Chegando lá, a primeira coisa que estranhou foi a porta escancarada. Seu faro de policial experiente o alertou logo para o perigo. Desajeitado, tentou imitar os tiras dos filmes policiais americanos. Jogou-se no chão, empunhando seu spray de pimenta (nunca gostara muito de armas de fogo), rolou umas duas vezes no chão, arrastou-se até a porta da frente, ficou de gatinhas e pulou para o lado esquerdo da porta, as costas rentes na parede, permanecendo de cócoras, sempre com o spray de pimenta engatilhado. Ao fundo, se se concentrasse, até poderia ouvir a trilha sonora da SWAT. Colocou só a mão para dentro do recinto suspeito e disparou um jato do produto. Silêncio. Nem uma tosse sequer, além da dele mesmo, que não conhecia o quanto era forte o cheiro do troço.

Com os olhos ardendo e lacrimejando, depois de se certificar por quase meia hora de que não havia tanto perigo, o eficiente policial, respirou fundo e se jogou para dentro de casa, rolando pateticamente no chão.

Daí a poucos instantes, ouviu-se em toda vizinhança um urro pavoroso de terror.


Ludmárcia, com seu salto digno de Jade Barbosa, caiu sentada numa moita de cansanção. A coceirinha insistente na sua banguelinha suada e azeda pareceu brincadeira de criança diante da coceira generalizada que se espalhou por todo seu corpo. A pobre, já sem forças (gastara as últimas arrancando a tranca da janela e saltando feito uma atleta olímpica), não tinha mais coragem nem para se coçar. Mas estava tão perto da liberdade... Não poderia perder aquela oportunidade, talvez a última que teria. Foi se arrastando pelo quintal devagarinho.

Na rua passou um caminhão. Quis gritar por socorro, mas cadê força? Só conseguiu miar igual a um gatinho desmamado.

E foi se arrastando.

Na calçada passaram duas velhinhas beatas, vindas da igreja. Era a sua chance. Estava perto do portão, se miasse ao menos elas a veriam. Tentou, mas, de tanto pôr força para se arrastar e de vez em quando se coçar, nem miar conseguiu.

"A calçada! A calçada é minha salvação! Chegando na calçada alguém vai me ver.", pensou a infeliz. Faltava apenas esticar o braço e abrir o portão. Respirou fundo e levantou a mão.

Um tamancão plataforma, colorido, cheio de lantejoulas e de profundo mal gosto pisou na sua mão, quase a esmagando.

– Aonde a maninha pensa que vai? Ia embora sem me avisar, hein, sua catraia medidora de asfalto?

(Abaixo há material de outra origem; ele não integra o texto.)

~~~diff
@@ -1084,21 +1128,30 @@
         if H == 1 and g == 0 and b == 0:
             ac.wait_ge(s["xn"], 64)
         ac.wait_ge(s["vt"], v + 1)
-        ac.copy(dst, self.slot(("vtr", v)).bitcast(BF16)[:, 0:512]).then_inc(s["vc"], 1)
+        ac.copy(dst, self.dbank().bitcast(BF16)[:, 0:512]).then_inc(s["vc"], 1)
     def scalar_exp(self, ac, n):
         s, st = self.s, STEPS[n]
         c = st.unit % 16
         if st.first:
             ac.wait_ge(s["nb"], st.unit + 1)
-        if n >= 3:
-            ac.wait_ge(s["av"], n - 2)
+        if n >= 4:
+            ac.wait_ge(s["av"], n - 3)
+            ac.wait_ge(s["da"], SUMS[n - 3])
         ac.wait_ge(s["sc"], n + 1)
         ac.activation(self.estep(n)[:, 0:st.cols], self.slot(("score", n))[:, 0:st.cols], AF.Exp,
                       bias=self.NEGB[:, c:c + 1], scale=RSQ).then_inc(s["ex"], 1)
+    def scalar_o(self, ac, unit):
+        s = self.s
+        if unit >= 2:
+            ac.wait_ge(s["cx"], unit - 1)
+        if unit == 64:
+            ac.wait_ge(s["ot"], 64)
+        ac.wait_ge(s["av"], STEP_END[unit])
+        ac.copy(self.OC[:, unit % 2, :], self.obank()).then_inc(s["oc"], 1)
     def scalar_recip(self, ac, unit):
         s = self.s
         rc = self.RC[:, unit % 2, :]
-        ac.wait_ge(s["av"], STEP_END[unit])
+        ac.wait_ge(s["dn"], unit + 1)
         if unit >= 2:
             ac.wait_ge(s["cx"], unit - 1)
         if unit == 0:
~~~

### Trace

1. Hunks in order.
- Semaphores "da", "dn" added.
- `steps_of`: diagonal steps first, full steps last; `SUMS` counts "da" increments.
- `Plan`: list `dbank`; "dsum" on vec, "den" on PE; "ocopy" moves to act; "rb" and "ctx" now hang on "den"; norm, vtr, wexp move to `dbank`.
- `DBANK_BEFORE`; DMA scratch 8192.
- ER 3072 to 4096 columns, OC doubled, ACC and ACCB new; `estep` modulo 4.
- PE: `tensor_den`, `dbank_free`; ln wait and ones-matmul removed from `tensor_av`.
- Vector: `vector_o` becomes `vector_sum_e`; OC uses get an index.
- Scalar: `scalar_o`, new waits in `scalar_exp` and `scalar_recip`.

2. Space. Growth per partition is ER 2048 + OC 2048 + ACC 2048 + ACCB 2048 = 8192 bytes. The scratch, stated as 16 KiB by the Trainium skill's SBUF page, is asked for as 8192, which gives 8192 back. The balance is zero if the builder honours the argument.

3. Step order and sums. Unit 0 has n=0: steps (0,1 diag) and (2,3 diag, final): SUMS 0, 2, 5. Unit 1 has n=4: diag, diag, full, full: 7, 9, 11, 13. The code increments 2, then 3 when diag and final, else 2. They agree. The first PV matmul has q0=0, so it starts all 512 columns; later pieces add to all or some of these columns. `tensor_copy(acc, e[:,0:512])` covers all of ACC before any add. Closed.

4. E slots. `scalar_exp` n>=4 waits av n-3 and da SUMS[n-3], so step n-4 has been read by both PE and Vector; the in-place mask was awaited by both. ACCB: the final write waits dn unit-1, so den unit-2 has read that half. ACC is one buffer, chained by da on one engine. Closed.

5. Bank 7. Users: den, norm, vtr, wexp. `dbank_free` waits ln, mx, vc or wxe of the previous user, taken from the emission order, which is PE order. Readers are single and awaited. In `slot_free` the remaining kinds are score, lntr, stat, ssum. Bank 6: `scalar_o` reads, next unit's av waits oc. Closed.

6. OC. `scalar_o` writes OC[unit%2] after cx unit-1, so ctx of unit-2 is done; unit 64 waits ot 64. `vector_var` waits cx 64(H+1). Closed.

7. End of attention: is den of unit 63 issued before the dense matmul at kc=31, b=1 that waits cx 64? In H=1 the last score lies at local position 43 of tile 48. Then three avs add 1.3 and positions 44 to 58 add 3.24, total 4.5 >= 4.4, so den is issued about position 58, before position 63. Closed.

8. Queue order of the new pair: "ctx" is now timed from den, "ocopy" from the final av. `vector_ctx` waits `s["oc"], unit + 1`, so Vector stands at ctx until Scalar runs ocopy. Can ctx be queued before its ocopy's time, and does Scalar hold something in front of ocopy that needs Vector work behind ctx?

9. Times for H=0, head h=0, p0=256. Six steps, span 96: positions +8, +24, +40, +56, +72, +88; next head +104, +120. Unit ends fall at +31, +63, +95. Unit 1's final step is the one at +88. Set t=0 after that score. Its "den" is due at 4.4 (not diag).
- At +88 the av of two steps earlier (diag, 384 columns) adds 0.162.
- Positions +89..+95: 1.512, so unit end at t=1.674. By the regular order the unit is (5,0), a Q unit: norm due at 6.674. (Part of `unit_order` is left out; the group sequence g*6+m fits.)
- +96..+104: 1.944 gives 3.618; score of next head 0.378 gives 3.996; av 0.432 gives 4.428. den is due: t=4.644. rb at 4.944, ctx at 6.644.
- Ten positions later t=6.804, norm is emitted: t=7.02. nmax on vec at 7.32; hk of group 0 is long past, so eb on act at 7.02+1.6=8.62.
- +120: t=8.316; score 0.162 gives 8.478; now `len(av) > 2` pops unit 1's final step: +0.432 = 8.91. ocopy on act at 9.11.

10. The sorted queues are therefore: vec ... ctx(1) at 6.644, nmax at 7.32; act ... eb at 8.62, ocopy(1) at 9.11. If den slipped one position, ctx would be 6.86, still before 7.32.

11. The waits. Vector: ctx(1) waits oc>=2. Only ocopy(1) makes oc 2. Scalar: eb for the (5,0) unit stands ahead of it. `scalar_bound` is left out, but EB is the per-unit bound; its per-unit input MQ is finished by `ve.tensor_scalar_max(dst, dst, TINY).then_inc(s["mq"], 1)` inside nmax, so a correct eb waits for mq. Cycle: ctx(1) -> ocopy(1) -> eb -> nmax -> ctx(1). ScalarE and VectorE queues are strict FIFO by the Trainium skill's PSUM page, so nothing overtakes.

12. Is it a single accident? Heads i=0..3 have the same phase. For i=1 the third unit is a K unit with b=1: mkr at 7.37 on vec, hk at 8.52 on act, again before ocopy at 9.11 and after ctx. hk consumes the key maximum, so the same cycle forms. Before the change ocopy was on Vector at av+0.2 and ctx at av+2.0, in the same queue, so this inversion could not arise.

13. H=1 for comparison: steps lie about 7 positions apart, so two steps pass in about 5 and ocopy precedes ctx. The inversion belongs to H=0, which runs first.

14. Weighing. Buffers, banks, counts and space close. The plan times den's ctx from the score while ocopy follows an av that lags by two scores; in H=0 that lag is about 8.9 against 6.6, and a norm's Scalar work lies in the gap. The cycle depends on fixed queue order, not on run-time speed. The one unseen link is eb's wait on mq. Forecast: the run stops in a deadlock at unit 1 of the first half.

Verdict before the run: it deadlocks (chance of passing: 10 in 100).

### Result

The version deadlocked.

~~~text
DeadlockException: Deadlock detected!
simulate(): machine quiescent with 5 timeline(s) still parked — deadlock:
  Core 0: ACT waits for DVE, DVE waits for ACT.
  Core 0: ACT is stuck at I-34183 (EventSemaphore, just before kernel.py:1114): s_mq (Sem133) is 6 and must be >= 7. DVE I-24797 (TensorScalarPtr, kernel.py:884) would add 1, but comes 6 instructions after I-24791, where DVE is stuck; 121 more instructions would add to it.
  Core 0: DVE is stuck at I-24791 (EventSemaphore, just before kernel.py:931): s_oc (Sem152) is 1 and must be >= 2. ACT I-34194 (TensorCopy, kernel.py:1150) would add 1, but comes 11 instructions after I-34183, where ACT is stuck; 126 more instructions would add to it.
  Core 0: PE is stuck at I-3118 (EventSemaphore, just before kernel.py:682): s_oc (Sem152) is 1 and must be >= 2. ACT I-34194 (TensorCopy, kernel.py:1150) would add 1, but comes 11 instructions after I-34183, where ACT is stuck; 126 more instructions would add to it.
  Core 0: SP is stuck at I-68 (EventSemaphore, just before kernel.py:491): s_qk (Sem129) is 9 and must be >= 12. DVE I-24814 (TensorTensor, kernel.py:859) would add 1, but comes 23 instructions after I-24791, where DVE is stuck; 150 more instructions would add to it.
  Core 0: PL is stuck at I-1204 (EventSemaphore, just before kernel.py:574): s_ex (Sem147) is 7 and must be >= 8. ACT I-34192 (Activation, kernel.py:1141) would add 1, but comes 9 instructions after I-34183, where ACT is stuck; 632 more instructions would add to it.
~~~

Levitraz chegou na delegacia esbaforido e com cara suspeita. Deu de cara com Dona Val.

– Ops! Errei de delegacia? Ora, ora! Voltou à ativa, Delegada Val?

– Delegada é a mãe! O que você veio fazer aqui, Levitraz? Se for só encher o saco, pode ir dando meia-volta que não estou disposta a perder meu...

– Eu sei onde está a viuvinha!

Dona Val caiu na cadeira boquiaberta.